Suddenly, he was outside, and Moran released him, dropping him to the grass of an expansive lawn, and both men panted for want of air. But he did not remain there for long. 'Little fucker, little fucker,' Moran seethed, reaching back down for him. With one hand, he grabbed John's bound wrists and started up the copse, heading for the trees.
Halfway there, Moran tired. He dropped John again, gasping, to the earth. Then he kicked him in the side until he rolled to his bleeding back. He grabbed John's arms, hauled him upright, and with the strength of a bull, threw him over a shoulder in a fireman's lift, continuing on.
From where his body dangled, John looked up and saw Appledore aglow, wreathed with fire and smoke. He wanted to cry. Sherlock was still in there, trapped, dying. It was over. All they had fought for, bled for, killed for . . . Bill Murray had done it—he had destroyed A.G.R.A., but he could not save Sherlock from the fall, nor John from the master tormentor.
They entered the wood, and the night closed in. No longer could he see the orange flames or hear the screams of pain. Huffing like the proverbial wolf, Moran moved deeper, deeper into the wood, until, unable to see the uneven earth beneath him, his foot slipped into a hole, and he crashed down, flinging John upon the roots of a tree.
'You!' Moran cried.
A fist smashed into John's face, and his whole body rolled with it. Blood spurted from his nose.
But Moran wasn't done. He lifted John by the hair of his head and shook him so hard the muscles in John's neck wrenched painfully.

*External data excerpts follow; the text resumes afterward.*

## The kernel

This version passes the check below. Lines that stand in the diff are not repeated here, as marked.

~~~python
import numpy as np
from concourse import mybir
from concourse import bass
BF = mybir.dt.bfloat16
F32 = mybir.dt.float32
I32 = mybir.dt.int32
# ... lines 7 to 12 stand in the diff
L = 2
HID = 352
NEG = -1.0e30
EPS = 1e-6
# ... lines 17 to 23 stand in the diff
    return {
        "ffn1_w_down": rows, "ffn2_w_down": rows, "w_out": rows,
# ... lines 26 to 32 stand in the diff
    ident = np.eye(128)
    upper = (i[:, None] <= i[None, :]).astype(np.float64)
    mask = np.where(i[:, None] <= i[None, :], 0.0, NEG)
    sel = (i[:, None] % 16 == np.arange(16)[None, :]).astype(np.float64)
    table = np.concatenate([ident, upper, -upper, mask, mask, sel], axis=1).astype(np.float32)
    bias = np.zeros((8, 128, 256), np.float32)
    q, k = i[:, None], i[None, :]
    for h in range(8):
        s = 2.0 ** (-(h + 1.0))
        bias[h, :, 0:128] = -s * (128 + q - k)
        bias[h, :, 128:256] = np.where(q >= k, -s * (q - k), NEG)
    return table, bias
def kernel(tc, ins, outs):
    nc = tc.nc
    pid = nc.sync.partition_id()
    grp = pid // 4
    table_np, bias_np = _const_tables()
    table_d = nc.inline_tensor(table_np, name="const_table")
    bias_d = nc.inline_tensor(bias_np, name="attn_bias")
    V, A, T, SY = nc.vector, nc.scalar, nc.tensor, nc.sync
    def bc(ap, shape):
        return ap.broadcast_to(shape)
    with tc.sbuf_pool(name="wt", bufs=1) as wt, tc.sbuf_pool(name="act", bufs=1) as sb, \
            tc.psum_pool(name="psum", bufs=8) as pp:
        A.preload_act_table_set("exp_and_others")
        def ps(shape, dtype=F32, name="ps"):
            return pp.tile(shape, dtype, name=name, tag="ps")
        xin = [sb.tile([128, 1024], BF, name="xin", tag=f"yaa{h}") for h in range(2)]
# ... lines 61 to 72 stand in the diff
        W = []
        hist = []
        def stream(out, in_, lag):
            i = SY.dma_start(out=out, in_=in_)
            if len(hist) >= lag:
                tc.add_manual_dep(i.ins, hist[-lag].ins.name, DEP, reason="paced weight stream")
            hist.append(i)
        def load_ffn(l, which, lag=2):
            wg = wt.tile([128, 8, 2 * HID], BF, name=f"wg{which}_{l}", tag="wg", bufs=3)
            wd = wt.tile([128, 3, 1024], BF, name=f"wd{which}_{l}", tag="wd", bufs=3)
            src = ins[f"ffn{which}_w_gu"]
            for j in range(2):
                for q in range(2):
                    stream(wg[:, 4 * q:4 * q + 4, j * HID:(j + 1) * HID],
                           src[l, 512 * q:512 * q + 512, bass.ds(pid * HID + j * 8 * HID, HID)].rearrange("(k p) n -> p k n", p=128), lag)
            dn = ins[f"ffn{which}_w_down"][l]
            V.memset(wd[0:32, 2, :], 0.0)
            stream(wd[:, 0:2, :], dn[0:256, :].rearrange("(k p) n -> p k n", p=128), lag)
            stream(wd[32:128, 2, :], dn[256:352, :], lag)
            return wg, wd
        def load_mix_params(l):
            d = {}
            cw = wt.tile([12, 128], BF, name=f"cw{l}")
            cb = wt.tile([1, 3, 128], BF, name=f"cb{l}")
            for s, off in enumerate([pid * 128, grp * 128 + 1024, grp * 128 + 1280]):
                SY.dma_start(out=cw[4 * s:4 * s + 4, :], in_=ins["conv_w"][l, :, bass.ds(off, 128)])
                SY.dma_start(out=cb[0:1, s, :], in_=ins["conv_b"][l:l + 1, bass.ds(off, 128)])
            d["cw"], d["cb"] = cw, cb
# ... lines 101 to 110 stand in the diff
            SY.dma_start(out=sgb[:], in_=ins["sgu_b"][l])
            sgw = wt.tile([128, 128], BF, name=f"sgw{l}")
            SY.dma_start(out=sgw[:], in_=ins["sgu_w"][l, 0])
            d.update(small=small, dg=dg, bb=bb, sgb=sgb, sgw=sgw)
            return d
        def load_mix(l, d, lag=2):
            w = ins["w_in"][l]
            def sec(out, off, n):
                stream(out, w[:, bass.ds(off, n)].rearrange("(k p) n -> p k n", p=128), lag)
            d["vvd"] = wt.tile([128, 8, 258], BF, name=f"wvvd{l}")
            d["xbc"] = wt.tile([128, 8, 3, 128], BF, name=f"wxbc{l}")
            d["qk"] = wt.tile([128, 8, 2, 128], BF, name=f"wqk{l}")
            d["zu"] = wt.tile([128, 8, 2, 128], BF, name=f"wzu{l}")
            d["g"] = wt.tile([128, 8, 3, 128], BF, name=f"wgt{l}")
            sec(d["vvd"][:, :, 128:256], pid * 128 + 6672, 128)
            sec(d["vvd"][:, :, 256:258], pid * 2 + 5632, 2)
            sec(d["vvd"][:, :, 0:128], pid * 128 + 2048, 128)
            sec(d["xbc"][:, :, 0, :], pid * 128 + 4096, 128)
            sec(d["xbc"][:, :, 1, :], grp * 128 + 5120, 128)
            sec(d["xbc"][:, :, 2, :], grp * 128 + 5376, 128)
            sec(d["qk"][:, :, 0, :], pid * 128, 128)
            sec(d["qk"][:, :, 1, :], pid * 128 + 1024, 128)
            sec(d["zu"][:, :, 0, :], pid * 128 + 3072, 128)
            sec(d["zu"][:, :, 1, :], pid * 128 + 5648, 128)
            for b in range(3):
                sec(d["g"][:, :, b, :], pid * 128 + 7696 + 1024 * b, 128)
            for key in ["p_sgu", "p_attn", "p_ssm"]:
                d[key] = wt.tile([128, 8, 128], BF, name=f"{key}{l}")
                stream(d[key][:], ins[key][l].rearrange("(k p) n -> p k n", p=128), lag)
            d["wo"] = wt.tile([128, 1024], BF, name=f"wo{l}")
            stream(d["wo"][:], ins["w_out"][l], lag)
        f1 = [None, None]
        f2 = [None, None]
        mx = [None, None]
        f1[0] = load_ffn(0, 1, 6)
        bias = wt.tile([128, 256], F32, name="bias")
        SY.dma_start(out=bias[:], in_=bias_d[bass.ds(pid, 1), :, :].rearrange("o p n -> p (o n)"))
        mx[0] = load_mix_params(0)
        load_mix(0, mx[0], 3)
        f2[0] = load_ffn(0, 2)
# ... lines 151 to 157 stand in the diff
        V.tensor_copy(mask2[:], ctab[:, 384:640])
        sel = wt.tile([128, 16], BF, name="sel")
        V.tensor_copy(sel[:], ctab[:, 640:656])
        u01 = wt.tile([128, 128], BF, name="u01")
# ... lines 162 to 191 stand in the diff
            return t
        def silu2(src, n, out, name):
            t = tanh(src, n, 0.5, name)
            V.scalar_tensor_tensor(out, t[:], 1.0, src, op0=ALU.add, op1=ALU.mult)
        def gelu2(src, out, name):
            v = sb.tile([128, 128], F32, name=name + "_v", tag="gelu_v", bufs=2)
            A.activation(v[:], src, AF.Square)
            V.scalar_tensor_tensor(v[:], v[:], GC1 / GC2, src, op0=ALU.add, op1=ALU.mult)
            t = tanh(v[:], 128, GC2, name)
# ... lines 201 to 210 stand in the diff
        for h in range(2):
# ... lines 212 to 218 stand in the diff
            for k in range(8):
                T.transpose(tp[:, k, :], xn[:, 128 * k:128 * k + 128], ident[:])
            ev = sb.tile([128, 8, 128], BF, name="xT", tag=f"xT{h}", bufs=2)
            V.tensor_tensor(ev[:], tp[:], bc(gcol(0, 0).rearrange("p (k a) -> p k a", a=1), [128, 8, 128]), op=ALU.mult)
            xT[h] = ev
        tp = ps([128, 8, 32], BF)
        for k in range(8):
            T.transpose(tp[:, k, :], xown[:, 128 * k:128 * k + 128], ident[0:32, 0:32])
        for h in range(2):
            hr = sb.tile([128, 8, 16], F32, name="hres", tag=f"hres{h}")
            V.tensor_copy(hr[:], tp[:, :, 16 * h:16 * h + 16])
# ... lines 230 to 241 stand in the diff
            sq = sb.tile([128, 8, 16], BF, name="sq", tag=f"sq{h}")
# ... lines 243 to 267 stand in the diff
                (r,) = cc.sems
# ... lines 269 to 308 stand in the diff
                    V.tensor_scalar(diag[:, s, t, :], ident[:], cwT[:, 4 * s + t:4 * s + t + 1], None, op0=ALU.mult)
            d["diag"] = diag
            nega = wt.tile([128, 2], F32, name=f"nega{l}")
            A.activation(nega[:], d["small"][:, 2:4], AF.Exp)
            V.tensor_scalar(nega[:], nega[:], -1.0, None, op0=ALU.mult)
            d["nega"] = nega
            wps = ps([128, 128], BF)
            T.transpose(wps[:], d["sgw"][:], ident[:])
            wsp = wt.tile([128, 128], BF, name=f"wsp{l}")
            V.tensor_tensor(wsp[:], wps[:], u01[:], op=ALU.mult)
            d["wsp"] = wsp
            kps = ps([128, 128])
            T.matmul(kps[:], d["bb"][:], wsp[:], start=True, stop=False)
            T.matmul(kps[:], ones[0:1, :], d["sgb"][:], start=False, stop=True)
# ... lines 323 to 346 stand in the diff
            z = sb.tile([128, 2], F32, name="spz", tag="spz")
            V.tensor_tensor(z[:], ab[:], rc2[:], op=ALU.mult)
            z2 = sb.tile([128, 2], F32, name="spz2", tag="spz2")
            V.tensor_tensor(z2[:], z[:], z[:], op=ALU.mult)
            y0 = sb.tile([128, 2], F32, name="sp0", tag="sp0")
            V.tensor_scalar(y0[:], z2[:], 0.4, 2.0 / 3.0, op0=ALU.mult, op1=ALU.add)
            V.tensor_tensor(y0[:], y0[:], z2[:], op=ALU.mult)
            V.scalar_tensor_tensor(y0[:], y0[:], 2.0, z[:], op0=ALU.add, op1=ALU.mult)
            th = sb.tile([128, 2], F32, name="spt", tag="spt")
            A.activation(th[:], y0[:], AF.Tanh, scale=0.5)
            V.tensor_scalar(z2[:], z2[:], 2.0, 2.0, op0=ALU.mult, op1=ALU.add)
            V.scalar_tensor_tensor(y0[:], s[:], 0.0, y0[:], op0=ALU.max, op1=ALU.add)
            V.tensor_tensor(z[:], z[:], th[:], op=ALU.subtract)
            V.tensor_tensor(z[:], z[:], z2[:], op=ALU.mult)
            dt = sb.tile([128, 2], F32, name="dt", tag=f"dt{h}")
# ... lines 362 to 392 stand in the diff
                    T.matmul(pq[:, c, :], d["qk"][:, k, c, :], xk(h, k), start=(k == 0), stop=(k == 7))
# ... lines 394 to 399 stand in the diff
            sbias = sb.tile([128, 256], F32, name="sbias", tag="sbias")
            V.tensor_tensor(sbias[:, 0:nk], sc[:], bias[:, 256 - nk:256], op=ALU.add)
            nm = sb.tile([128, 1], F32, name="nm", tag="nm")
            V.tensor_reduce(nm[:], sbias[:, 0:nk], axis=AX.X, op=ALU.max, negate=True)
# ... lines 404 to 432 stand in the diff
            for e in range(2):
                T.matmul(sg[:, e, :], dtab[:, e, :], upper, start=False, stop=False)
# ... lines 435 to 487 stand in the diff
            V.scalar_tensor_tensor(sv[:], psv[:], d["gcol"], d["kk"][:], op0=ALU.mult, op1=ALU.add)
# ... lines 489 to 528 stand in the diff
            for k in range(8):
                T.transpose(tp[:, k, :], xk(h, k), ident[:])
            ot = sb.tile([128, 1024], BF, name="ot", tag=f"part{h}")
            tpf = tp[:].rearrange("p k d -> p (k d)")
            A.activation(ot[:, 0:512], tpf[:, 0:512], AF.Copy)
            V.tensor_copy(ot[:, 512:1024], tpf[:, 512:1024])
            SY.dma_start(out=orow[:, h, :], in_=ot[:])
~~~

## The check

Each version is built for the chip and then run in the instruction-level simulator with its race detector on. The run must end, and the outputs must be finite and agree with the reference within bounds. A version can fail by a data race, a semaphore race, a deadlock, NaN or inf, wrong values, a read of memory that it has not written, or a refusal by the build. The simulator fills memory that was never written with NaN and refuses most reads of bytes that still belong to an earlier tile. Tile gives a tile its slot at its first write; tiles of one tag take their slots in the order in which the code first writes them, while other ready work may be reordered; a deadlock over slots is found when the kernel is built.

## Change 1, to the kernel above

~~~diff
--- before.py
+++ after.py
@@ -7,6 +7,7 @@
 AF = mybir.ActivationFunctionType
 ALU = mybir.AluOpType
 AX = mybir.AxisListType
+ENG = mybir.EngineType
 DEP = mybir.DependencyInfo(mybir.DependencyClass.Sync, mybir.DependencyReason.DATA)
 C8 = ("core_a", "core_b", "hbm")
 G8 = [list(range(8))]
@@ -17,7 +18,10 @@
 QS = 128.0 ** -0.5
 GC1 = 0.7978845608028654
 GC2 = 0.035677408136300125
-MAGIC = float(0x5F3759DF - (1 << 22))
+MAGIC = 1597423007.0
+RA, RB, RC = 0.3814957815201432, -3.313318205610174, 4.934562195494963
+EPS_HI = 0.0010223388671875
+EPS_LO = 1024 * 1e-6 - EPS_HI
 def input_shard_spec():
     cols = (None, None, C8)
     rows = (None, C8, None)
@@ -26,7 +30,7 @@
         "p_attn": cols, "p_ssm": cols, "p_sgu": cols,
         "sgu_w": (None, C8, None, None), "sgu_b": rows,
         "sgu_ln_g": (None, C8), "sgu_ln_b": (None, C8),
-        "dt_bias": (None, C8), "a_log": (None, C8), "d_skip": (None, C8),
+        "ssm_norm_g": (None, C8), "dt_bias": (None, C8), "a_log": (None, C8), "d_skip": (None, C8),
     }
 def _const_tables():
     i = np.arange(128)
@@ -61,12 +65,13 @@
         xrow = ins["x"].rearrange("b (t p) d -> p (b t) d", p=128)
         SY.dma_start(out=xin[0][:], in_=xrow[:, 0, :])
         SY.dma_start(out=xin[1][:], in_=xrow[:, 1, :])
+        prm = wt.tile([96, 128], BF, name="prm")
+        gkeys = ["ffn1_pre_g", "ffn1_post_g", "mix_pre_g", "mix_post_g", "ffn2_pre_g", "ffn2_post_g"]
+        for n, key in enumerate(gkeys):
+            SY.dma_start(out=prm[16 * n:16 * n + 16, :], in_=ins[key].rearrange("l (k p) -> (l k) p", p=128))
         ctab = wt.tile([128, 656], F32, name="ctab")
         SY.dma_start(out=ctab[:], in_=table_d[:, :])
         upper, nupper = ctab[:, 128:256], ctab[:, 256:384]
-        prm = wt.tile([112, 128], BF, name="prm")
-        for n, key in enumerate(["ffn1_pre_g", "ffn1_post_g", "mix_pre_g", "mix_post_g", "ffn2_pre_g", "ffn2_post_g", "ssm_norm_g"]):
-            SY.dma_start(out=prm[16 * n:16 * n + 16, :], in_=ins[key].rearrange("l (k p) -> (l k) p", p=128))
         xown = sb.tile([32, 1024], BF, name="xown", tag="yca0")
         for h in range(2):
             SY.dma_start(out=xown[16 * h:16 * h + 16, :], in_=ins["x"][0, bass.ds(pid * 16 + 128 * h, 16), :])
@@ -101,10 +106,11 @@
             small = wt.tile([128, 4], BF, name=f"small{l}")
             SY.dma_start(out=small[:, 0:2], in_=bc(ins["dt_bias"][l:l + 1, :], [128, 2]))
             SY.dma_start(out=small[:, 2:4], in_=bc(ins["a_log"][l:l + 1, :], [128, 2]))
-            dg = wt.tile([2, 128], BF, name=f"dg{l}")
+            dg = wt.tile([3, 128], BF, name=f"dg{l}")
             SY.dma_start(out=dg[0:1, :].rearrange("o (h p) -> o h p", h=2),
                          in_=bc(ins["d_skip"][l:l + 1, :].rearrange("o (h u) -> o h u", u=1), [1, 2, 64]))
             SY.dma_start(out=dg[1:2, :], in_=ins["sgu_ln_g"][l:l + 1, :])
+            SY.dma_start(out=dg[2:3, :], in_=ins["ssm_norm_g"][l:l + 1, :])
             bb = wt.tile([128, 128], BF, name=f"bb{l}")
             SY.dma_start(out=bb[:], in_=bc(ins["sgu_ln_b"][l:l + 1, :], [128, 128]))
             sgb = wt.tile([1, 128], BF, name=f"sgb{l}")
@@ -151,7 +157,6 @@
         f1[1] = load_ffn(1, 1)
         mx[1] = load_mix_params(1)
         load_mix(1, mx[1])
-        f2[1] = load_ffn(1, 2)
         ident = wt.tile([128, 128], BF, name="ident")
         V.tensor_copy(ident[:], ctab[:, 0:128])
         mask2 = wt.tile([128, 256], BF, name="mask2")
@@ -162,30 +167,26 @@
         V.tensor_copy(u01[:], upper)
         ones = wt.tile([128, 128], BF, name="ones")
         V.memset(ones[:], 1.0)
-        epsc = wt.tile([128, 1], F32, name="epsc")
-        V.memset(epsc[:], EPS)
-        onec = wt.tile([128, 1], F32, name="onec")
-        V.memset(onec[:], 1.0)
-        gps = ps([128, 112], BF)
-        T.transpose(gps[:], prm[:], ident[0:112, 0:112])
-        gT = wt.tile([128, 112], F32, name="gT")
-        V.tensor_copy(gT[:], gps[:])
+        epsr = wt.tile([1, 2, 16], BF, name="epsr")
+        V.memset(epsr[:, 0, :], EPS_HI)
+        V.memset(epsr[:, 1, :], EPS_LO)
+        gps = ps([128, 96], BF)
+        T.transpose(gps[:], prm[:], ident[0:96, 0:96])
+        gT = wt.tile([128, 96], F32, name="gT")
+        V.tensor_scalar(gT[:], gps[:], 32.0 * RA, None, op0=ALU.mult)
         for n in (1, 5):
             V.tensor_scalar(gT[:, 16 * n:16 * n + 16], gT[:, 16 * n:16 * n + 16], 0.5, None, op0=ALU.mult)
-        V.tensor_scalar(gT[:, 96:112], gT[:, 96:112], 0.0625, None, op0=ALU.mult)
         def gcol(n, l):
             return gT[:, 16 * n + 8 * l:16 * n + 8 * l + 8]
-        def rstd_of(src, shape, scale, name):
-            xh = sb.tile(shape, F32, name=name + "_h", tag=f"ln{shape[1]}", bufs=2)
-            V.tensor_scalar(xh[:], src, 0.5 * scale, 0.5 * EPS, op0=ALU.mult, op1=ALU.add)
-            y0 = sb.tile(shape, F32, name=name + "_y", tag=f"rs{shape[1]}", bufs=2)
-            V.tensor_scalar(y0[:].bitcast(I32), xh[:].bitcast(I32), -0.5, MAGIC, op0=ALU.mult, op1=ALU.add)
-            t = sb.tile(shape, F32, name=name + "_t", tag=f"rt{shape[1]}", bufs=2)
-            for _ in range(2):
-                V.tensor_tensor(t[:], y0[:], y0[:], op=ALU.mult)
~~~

'You did this. You and your fucking Sherlock Holmes! You conspired with Murray, didn't you? You planted him. You made him a spy. You mother fucker!'
He hit John again, then stood up and kicked him hard in the stomach. John could do nothing to defend himself against the onslaught. His mind began to darken, not to render him unconscious, no, but to protect from what he knew was coming. He had been here before, and he knew what torture awaited him next. He had always known. Even on the good days, few though they were, he had always known that it was only a matter of time before he found himself in the clutches of his greatest enemy, and the mercy of the knife, and vulnerable to the worst depravity imaginable. His mind began to push him out.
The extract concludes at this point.